Joe Ely has consistently been banging out Texas-style rock for some 50 years. The fact that the Lubbock native’s music doesn’t sound much different now than it did some five decades ago is a tribute to his talent and hard work. The kid who once saw Jerry Lee Lewis play from the back of a flatback trailer in Amarillo has stayed true to the gospel of rock and roll and its many auxiliary influences, from honky tonk to Tex Mex to punk to blues to country with more than 20 full-length albums attesting to that truth. Ely’s efforts have made him a legend in the Lone Star State, along with Willie Nelson, Buddy Holly, Stevie Ray Vaughn, and others who belong on the crowded Texas musical Mount Rushmore. But that’s not because he has remained in one place. As the title of his latest release testifies, he’s been Driven to Drive. He can’t stay still. His music keeps on moving and gets listeners to do the same.

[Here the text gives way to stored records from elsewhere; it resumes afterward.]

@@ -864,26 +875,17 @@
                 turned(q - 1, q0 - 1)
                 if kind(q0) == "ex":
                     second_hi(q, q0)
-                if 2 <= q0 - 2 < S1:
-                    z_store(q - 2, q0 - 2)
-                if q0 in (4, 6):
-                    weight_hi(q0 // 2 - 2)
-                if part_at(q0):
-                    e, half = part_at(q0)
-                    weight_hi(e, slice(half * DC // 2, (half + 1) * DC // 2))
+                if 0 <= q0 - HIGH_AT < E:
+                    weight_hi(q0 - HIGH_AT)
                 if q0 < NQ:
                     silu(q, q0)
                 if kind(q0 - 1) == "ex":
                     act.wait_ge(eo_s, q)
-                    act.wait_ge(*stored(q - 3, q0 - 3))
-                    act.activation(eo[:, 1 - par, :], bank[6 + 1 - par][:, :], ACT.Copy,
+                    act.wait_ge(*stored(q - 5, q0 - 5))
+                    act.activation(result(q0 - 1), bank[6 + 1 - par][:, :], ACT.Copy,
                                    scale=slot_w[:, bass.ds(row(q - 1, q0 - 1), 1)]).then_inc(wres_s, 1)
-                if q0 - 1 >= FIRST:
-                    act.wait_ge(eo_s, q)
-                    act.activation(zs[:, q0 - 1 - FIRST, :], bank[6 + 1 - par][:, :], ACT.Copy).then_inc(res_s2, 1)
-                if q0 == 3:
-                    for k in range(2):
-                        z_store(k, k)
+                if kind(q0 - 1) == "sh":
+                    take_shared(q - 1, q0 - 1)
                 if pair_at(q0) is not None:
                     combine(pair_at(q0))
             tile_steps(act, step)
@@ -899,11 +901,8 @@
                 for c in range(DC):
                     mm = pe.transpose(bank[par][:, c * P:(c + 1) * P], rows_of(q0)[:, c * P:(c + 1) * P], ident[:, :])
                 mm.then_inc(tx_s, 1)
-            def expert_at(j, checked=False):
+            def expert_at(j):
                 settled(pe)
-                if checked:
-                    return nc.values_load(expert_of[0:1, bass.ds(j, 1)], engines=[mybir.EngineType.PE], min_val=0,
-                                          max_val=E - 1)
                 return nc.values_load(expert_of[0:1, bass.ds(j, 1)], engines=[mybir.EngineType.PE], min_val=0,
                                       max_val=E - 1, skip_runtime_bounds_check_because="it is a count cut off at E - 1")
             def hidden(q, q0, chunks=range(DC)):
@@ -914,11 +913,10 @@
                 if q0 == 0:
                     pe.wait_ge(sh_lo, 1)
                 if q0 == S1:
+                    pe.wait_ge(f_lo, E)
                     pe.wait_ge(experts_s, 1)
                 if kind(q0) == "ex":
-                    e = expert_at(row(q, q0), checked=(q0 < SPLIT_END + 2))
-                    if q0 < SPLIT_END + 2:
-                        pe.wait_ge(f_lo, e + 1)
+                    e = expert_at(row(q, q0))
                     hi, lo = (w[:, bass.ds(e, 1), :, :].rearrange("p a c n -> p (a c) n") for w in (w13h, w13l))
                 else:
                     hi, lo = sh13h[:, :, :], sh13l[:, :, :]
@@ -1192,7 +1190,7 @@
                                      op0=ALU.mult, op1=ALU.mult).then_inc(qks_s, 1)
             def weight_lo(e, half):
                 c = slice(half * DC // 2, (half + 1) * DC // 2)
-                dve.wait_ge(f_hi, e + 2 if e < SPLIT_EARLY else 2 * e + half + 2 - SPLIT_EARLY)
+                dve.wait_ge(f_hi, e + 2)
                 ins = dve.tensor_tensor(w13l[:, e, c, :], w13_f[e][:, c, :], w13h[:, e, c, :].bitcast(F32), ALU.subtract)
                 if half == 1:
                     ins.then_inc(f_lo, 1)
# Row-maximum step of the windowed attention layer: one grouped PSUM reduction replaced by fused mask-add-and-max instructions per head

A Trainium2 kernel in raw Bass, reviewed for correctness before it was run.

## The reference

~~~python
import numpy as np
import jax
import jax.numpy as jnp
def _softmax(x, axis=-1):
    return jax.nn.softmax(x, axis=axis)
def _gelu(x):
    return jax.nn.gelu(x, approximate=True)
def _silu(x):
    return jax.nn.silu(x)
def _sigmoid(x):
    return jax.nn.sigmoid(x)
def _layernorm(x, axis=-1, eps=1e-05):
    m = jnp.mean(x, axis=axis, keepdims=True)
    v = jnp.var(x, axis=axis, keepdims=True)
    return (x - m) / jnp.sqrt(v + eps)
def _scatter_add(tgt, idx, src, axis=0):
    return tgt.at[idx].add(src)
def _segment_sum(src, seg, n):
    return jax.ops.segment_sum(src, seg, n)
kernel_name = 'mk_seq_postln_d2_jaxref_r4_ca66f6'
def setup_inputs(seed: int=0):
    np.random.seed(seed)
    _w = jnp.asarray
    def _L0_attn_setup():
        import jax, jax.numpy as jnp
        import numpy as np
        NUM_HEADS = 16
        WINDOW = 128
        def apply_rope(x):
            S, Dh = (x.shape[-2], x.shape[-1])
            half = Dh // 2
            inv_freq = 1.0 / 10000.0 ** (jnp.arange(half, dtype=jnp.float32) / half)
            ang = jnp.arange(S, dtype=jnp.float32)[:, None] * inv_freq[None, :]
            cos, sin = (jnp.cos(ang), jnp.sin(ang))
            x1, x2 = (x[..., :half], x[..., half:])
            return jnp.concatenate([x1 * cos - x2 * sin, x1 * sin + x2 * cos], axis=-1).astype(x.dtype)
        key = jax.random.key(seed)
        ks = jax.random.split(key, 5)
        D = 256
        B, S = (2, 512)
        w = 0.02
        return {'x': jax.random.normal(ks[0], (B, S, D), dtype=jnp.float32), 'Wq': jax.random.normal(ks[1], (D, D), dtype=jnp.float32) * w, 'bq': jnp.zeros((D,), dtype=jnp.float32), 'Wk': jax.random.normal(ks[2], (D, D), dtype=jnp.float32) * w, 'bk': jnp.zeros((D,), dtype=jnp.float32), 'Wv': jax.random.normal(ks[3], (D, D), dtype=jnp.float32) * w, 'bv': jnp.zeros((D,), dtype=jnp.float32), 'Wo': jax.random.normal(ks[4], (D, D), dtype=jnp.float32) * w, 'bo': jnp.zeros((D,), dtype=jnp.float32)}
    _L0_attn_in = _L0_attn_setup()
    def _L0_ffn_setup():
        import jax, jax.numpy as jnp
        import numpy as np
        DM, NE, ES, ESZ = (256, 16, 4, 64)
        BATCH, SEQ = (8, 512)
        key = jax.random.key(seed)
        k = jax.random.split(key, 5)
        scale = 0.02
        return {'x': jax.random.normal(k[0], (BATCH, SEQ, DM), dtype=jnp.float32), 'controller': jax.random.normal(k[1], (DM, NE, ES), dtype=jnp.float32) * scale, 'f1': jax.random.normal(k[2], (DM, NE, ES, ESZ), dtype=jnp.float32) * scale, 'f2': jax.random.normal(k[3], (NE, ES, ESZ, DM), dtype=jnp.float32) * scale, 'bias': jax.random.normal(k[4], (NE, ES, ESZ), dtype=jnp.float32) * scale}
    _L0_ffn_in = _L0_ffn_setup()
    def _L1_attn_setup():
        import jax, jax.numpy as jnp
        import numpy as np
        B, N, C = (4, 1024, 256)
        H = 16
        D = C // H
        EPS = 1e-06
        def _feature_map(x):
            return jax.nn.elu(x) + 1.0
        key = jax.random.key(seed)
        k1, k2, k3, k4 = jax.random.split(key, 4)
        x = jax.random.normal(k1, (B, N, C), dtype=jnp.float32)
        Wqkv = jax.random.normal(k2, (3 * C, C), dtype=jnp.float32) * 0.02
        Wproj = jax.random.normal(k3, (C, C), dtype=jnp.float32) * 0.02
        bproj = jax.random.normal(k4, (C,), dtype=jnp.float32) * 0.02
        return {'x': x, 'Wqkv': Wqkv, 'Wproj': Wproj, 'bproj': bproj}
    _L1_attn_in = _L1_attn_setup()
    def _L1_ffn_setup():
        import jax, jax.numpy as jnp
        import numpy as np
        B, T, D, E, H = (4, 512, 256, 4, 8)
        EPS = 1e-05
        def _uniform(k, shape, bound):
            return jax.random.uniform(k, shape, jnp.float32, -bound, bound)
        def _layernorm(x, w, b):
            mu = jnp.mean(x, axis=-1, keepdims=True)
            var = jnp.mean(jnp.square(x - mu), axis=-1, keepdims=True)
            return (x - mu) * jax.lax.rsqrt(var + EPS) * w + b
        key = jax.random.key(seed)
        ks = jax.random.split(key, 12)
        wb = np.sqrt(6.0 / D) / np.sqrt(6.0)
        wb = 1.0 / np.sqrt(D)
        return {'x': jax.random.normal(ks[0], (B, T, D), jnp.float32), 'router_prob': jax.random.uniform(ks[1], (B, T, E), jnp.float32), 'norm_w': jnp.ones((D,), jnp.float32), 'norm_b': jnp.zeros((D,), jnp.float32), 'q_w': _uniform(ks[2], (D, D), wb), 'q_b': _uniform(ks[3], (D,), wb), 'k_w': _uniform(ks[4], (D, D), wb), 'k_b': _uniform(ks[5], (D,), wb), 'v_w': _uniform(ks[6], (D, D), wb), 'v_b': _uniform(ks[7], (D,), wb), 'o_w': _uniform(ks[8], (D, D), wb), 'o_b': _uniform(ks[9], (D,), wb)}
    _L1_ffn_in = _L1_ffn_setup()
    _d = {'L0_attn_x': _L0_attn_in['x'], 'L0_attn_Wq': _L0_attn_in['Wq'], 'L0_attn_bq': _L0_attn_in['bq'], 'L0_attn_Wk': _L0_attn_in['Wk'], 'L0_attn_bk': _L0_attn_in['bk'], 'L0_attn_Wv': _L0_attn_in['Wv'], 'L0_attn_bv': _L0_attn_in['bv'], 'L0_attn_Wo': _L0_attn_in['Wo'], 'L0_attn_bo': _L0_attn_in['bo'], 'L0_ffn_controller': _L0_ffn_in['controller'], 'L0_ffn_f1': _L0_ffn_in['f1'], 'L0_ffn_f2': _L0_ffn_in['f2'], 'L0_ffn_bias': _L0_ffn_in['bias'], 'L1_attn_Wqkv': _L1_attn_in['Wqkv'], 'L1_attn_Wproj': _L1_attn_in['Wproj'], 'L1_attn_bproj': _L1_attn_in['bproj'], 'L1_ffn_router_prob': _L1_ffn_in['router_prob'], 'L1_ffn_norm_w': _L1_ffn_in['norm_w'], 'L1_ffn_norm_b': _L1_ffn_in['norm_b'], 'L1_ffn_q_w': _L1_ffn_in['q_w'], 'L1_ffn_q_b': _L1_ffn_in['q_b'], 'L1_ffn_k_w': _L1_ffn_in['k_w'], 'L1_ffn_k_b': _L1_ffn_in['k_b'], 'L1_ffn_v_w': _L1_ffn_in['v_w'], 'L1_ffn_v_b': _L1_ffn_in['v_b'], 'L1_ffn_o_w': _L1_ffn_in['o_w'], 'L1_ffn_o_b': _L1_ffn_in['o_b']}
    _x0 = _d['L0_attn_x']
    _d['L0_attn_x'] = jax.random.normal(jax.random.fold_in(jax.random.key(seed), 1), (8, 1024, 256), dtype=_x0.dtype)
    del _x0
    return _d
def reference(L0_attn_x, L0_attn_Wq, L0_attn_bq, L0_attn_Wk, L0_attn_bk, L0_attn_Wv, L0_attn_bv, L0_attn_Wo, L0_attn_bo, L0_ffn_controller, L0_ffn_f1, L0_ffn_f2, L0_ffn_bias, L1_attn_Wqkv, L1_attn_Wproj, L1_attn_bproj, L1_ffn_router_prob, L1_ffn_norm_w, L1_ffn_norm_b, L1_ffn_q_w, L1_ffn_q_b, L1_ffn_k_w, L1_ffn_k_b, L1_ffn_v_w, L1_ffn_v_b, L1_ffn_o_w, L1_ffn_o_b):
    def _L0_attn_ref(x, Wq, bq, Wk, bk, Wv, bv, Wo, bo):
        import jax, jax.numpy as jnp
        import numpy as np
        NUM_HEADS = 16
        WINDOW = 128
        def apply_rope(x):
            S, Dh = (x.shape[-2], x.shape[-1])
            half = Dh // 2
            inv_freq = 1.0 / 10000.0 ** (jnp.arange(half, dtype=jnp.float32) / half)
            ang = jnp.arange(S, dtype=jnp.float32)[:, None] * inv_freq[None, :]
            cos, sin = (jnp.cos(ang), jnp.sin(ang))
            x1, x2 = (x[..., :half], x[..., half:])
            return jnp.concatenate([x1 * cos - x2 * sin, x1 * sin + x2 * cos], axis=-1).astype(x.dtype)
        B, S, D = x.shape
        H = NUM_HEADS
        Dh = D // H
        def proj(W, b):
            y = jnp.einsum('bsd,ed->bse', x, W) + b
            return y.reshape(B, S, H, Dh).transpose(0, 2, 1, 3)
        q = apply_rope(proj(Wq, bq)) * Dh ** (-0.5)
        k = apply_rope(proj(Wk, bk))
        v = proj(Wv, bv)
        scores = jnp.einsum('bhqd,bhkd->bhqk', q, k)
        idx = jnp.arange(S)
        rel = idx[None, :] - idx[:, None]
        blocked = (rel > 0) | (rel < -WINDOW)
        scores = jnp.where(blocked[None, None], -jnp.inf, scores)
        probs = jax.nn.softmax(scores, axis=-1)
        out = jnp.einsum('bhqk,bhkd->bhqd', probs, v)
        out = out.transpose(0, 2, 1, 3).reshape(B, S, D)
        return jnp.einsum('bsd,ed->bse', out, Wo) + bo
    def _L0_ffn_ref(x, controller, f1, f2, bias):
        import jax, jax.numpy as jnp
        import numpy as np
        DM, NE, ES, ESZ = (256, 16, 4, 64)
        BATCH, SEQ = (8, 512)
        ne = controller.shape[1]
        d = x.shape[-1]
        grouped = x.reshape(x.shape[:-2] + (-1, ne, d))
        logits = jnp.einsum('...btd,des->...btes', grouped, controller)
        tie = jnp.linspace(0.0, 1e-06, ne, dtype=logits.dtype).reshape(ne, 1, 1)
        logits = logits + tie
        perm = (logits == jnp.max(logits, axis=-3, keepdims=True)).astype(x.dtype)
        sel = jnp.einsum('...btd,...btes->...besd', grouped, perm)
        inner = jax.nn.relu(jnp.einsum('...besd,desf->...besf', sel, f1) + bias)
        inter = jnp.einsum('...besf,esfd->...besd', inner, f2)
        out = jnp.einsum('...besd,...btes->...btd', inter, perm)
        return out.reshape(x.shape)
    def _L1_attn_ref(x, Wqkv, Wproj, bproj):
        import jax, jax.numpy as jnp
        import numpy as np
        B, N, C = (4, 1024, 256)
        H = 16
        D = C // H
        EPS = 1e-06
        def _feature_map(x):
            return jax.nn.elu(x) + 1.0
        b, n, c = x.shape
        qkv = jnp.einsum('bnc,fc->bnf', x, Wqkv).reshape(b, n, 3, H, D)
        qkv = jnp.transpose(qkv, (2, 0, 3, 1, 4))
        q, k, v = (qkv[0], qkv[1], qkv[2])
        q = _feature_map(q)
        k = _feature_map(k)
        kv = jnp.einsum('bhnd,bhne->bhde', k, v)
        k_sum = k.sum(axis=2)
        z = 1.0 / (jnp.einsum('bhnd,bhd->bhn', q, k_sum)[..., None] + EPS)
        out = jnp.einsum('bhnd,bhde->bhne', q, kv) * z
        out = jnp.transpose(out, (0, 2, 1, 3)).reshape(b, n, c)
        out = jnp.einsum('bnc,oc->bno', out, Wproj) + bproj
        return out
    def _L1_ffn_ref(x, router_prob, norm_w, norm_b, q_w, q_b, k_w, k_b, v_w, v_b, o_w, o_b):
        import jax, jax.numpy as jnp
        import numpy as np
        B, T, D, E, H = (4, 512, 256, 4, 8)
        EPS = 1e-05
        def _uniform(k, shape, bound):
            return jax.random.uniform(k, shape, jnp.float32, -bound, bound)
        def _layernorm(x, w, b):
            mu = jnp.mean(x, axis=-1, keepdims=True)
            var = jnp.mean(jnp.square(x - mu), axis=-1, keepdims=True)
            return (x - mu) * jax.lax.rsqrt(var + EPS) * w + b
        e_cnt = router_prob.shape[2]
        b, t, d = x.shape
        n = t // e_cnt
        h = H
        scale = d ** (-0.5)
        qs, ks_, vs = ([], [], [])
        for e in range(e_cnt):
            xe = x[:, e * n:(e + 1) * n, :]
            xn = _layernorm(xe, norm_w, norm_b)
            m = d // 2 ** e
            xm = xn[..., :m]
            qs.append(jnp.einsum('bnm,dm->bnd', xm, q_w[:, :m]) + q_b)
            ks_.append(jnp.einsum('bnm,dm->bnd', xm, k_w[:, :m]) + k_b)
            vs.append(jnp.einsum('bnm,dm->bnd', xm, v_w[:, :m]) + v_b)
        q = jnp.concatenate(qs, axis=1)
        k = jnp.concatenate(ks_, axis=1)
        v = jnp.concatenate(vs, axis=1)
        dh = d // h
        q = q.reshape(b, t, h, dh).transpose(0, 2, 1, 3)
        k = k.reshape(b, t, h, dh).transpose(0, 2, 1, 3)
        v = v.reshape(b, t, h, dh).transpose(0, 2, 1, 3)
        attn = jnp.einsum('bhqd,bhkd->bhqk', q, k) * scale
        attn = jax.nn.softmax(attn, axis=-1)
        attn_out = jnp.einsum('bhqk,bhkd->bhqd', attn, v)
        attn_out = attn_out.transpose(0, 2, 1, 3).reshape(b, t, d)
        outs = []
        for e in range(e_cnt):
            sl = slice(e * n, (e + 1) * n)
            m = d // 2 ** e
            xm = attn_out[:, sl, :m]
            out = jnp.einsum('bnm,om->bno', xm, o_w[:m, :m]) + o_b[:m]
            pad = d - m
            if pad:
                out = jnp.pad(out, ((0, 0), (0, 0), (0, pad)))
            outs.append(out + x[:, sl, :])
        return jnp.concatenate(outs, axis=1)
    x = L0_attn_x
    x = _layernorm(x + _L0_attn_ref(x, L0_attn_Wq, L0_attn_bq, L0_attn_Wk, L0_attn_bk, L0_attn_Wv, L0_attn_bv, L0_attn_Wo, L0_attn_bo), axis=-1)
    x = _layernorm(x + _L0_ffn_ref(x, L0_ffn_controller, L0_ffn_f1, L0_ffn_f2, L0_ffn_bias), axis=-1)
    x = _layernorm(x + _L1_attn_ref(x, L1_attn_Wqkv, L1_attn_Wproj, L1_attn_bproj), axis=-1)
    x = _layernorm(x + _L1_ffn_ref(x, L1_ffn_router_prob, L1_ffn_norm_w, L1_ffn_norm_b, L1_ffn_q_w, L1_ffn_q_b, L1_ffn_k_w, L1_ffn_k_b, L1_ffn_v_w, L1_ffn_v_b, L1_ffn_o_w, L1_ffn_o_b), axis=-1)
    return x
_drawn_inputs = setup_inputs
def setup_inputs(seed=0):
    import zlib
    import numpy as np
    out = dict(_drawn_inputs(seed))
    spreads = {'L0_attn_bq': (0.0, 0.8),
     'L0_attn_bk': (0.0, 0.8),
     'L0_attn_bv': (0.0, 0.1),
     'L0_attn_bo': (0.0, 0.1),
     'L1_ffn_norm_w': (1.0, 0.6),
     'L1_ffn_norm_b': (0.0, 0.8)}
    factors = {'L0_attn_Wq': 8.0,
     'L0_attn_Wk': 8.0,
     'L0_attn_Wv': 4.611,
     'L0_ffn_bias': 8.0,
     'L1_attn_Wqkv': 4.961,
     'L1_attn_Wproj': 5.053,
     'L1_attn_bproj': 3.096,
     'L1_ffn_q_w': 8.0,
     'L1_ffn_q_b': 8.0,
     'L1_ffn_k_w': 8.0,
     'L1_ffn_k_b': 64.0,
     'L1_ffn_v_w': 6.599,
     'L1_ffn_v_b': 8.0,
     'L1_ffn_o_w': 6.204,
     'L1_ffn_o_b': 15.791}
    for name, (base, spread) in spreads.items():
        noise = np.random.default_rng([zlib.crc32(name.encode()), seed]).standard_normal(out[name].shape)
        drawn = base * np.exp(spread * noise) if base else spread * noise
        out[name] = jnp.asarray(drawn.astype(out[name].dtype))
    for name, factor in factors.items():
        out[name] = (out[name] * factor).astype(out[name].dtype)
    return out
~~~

Ely is a road warrior. Driven to Drive‘s songs were recorded on assorted dates, even during different decades, when he would return to his home studio outside Austin after coming off a tour. The album, as a whole, still manages to have a harmonious vibe. It isn’t easy to distinguish which songs were recorded when. They share a uniform sensibility. Ely’s vocals and guitar playing remain strong throughout. His musician neighbors accompany him, most frequently accordionist Joel Guzman, as well as keyboardist Bill Guinn, fiddler Richard Bowden, and singer Eddie Beethoven—but not all at the same time. Most tracks feature just one or two other players. Jeff Plankenhorn later added his guitar to three tracks at the Zone studio in Dripping Springs, Texas, and engineer Par Manske (who mastered the LP) added percussion. Bruce Springsteen also contributed guest vocals on one track.
Driven to Drive presents Joe Ely hitting the highway by car, semi-truck, motorcycle, and Greyhound bus. The songs are full of colorful one-liners that contain the wisdom of the road as found in tall tales, folk wisdom, and poetic inspiration. “For your love, I’d stop a freight train single-handed / I’d straighten the bends in the Rio Grande,” he sings boastfully in “For Your Love”. “Lady luck is for horses and dice / she has no heart,” he observes in “Odds of the Blues”. “Nashville is a catfish looking for a silver hook,” he recites in his tribute to the Tennessee town.
Joe Ely’s stories wander the way a traveler does when entering strange territory, noting the novelty and sameness of the surroundings, not yet sure what’s important and what just is. For example, the song about Nashville has the city turn into “a fiddle, ain’t no violin”, “a dreamer with a broken heart”, and “a tour bus shining like a lady of the night” before Ely’s done. He appreciates the many sides of the Music City even as he sees through its facades.
Most of the tracks on Driven to Drive throb with the motion of being on the go, whether the singer is watching the vehicles roll or driving himself. The most prominent counter-example is the slow-moving acoustic “Gulf Coast Blues”, where he looks out at the tide and realizes one can be moving and still be going nowhere like the waves in the sea. He notes that blues are the feeling one gets while waiting for the wind. Joe Ely knows he has to keep on moving, as he says in the title song. He provides room for the rest of us to join him. I call shotgun.